Supplying new answers: overcoming international turmoil

Supplying new answers: overcoming international turmoil

Tom Legard, Partner, Industrial Practice at Odgers Interim, says that problems with international supply chains are leading some UK companies to look for solutions closer to home.

“Shanghai lockdown stokes global supply chains anxiety” ran a recent headline in the FT, succinctly summing up the story. Given that China accounts for almost 30% of the world’s manufacturing, the impact of COVID-related restrictions there reverberates across the globe and has direct and potentially damaging consequences for many businesses in the UK.

The problems in Shanghai are just the latest in a series of global supply chain challenges that companies have had to contend with in the past few years. Some driven by COVID, others by a variety of different factors.  

Remember when colossal container vessel the Ever Given got stuck in the Suez Canal for six days last year? Of course you do, the story was everywhere.

Memes aplenty floated around online far more freely than the ship, but while some observers found amusement in the situation, for others it caused a monstrous headache.
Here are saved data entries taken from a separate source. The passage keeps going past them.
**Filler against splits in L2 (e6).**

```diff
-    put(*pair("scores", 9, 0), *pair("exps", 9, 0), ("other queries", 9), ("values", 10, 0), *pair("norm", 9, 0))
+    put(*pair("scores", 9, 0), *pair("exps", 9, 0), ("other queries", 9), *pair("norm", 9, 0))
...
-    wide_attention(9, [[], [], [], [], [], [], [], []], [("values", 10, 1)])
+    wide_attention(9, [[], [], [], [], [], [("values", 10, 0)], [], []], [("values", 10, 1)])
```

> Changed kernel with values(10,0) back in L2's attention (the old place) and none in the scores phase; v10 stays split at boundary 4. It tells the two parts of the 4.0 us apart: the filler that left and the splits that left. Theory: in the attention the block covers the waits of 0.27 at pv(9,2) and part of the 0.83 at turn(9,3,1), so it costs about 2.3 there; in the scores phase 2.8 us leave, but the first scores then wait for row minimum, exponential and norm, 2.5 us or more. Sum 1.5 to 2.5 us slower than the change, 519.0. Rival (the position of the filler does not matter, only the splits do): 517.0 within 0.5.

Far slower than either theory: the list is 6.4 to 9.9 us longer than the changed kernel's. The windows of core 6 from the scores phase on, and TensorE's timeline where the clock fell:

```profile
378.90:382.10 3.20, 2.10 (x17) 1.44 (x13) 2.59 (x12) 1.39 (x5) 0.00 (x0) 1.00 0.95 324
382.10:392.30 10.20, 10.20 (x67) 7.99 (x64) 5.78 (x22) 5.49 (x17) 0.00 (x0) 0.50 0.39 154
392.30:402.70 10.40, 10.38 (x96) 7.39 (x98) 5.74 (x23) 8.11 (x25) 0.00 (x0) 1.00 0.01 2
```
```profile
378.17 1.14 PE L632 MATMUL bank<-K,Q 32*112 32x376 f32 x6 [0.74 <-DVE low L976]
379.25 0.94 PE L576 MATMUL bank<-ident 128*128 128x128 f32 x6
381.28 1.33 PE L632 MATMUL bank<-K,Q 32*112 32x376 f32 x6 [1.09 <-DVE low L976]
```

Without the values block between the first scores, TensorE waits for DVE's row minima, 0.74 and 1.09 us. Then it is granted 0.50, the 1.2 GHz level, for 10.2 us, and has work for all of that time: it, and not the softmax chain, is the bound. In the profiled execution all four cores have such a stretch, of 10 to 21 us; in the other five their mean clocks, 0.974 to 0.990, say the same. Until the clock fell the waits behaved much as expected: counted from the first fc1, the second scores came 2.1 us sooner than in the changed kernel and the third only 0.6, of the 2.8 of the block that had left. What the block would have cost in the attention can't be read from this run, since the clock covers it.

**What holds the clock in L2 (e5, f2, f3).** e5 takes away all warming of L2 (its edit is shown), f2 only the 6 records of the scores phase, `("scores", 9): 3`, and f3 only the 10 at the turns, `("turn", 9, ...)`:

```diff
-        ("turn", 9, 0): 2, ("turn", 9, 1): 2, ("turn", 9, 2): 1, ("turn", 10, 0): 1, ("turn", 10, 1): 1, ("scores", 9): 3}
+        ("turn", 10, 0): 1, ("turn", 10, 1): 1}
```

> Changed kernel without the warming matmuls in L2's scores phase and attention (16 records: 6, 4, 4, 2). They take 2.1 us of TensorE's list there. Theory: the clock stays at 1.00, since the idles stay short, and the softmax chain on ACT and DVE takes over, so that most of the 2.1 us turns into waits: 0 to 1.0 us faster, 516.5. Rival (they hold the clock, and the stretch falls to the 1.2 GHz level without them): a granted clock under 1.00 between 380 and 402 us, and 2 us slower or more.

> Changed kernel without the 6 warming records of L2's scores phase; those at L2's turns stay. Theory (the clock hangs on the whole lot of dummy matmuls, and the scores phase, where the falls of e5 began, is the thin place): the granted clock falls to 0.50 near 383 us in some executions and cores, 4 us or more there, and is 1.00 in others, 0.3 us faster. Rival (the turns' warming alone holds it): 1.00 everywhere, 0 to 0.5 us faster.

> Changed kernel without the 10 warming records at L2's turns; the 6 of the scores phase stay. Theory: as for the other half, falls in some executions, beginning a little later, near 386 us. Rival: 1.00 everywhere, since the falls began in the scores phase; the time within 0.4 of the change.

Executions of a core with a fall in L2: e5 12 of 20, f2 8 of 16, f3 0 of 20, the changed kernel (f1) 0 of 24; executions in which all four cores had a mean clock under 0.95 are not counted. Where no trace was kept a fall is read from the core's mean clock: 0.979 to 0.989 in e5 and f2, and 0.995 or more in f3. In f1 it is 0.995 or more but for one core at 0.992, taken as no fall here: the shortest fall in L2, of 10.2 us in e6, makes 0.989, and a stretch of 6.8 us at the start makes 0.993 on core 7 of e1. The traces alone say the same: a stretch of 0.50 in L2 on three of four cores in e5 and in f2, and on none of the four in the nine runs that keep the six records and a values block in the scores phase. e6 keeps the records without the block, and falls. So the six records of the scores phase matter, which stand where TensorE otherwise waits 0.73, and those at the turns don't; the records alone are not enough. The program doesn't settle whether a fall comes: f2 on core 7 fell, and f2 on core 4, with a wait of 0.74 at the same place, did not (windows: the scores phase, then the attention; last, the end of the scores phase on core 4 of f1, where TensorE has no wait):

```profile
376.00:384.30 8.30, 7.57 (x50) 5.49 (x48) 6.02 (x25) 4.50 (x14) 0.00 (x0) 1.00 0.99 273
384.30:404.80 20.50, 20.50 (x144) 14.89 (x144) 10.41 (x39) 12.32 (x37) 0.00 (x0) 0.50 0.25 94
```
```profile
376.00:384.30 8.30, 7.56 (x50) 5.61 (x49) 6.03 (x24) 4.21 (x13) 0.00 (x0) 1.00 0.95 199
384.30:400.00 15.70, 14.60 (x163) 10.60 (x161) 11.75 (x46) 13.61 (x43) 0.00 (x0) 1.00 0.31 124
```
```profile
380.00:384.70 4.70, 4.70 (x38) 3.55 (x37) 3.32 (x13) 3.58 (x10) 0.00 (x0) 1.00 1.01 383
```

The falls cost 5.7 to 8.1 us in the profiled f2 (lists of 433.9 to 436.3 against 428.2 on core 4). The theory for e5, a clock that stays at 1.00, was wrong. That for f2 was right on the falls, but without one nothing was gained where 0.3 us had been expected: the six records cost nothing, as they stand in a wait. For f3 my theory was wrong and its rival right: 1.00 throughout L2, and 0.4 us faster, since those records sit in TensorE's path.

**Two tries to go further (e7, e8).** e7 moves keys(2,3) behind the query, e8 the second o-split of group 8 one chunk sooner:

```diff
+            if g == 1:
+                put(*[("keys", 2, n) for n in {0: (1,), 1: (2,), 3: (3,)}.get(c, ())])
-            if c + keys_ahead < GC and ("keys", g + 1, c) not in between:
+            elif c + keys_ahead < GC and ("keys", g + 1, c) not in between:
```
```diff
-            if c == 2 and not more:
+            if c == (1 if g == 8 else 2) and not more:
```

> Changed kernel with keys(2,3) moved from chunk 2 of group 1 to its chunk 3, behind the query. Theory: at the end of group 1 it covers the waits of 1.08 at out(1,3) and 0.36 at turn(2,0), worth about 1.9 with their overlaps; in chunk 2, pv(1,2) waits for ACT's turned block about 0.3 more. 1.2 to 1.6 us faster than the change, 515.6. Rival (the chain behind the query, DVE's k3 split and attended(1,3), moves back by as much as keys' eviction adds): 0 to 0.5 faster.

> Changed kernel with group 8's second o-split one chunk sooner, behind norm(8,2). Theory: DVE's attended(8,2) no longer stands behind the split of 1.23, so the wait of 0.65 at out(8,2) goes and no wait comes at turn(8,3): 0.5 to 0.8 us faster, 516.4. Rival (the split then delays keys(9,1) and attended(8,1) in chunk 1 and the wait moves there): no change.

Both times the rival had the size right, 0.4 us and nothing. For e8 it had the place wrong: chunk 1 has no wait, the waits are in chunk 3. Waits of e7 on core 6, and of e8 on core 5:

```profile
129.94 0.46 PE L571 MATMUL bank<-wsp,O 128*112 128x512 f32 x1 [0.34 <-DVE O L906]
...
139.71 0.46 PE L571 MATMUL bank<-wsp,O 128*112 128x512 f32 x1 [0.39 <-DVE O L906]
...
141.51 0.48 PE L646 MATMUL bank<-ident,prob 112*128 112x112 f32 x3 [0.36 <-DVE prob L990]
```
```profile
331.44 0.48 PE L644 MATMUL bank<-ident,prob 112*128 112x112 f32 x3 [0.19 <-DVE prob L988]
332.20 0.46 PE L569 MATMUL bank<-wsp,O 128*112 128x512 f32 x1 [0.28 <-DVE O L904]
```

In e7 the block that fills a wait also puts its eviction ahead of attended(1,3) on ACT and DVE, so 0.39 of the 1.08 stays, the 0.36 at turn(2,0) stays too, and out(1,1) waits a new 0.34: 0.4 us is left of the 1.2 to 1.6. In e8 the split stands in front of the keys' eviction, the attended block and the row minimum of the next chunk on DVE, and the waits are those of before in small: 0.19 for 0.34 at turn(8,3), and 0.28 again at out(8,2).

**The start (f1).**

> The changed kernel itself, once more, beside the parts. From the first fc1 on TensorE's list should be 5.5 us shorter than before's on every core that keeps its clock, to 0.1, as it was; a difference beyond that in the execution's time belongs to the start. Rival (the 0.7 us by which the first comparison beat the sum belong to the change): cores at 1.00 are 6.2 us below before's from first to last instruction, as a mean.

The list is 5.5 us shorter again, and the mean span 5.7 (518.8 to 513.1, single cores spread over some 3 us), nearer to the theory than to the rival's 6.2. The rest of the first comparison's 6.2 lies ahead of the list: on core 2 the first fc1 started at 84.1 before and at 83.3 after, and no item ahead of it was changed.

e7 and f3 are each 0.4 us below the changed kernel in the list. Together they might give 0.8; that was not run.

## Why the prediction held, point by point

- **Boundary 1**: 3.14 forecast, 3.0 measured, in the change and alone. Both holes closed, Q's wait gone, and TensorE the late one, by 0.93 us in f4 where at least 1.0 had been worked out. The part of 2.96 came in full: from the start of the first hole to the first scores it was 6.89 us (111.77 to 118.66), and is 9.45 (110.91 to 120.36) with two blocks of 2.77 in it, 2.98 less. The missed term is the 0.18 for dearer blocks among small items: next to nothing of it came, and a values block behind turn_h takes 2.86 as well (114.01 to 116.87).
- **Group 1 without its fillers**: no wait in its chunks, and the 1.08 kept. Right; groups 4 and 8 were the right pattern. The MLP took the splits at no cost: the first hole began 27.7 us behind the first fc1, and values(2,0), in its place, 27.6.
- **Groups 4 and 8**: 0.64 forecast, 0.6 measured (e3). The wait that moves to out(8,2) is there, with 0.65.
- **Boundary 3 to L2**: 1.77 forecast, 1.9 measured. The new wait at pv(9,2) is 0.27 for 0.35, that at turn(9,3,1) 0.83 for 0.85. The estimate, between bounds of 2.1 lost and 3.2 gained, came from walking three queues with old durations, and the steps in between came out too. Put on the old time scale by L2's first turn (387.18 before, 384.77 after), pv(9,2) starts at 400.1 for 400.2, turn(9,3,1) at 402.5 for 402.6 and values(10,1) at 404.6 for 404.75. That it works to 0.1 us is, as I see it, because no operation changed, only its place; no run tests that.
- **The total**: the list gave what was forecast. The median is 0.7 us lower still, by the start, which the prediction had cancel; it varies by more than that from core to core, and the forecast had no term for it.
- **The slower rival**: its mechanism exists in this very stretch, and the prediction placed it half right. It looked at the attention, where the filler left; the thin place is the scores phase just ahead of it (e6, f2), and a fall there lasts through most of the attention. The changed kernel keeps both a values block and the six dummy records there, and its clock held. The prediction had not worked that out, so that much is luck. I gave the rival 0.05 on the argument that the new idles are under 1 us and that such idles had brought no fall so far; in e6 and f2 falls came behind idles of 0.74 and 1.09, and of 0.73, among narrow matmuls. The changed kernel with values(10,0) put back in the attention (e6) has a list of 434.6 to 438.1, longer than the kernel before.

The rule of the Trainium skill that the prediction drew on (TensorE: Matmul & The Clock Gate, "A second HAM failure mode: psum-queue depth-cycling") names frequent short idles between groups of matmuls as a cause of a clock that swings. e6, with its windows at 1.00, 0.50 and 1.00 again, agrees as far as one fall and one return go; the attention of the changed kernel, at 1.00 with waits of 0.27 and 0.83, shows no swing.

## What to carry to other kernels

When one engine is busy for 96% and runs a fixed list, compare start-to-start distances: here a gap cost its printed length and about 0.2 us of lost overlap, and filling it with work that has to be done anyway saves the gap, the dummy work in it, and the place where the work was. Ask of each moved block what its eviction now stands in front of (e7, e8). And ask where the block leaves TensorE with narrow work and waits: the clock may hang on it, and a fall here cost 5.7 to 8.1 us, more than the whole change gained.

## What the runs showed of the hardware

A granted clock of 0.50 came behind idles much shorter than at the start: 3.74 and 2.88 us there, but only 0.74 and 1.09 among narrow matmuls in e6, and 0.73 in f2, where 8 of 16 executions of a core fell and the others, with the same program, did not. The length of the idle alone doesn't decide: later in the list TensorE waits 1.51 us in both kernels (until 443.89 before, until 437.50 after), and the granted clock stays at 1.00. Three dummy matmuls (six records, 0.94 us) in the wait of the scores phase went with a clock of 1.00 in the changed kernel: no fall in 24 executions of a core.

Blockage of this vital trade artery held up £7 billion of goods per day.

Needless to say, Brexit-related issues have impacted supply chains too alongside labour shortages in some major ports/distribution hubs globally. For example, the Bay Area of California has been hit by “epic cargo backlogs”. While in the maritime equivalent of our own backyard, there has been disruption to P&O Ferries’ services. And then there is the impact of the war in Ukraine.

Put all of this together and what you have is a picture of international supply chain uncertainty. This understandably causes a sense of unease among UK companies reliant on the supply of finished goods, components, ingredients and so forth from overseas.
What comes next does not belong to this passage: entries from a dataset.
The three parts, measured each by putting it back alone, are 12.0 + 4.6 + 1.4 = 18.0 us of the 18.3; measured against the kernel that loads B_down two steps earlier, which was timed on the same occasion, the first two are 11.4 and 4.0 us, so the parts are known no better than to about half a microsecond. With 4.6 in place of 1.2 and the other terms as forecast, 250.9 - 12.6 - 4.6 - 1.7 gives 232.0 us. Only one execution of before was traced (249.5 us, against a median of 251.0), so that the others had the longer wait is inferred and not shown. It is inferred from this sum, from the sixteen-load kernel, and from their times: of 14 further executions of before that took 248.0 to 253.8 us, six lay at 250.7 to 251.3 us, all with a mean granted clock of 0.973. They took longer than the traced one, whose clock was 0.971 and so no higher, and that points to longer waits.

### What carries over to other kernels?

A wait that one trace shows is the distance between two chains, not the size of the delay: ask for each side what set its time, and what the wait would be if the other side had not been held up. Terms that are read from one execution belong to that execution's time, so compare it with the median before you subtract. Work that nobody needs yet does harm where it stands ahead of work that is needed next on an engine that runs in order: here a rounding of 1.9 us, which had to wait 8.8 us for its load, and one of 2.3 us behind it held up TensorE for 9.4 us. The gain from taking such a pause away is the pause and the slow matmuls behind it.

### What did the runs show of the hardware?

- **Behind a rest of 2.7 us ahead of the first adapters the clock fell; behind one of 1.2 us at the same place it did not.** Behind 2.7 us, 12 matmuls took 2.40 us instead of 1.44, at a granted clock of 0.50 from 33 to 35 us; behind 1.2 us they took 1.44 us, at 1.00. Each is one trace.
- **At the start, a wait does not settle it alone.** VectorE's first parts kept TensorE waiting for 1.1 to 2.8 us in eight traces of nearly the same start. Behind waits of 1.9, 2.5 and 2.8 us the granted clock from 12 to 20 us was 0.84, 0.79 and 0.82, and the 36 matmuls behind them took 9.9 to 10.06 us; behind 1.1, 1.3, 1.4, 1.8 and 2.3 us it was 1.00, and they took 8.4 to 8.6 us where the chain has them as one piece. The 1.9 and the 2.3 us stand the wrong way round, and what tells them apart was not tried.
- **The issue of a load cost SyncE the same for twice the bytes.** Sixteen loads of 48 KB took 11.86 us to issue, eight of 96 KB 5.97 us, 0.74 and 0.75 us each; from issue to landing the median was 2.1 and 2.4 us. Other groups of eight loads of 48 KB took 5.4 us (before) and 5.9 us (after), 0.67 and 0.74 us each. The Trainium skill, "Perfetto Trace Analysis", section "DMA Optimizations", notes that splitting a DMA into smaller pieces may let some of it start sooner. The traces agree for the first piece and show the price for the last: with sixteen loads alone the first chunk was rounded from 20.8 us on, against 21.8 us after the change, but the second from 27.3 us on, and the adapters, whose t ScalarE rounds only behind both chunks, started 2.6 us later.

It should come as no surprise that unease with respect to resilience is also felt in the upper reaches of government. As reported by the Chartered Institute of Procurement and Supply, under a programme known as Project Defend the Government has assessed 65 critical global supply chains to the UK in a huge amount of detail in an effort to mitigate risk.

Many companies are also looking to reduce risk by considering whether to reshore and/or “friendshore” – i.e. work with other nations and trusted supply sources. Deloitte observes that several factors have spurred the drive toward improved supply chain resilience, namely vulnerabilities caused by the interdependence of global supply chains; concerns that lean supply chains are increasingly subject to external shocks due to the pandemic, tight labour markets, or even shortages of shipping containers; and geopolitical upheavals that can reduce or cut off the flows of needed supplies.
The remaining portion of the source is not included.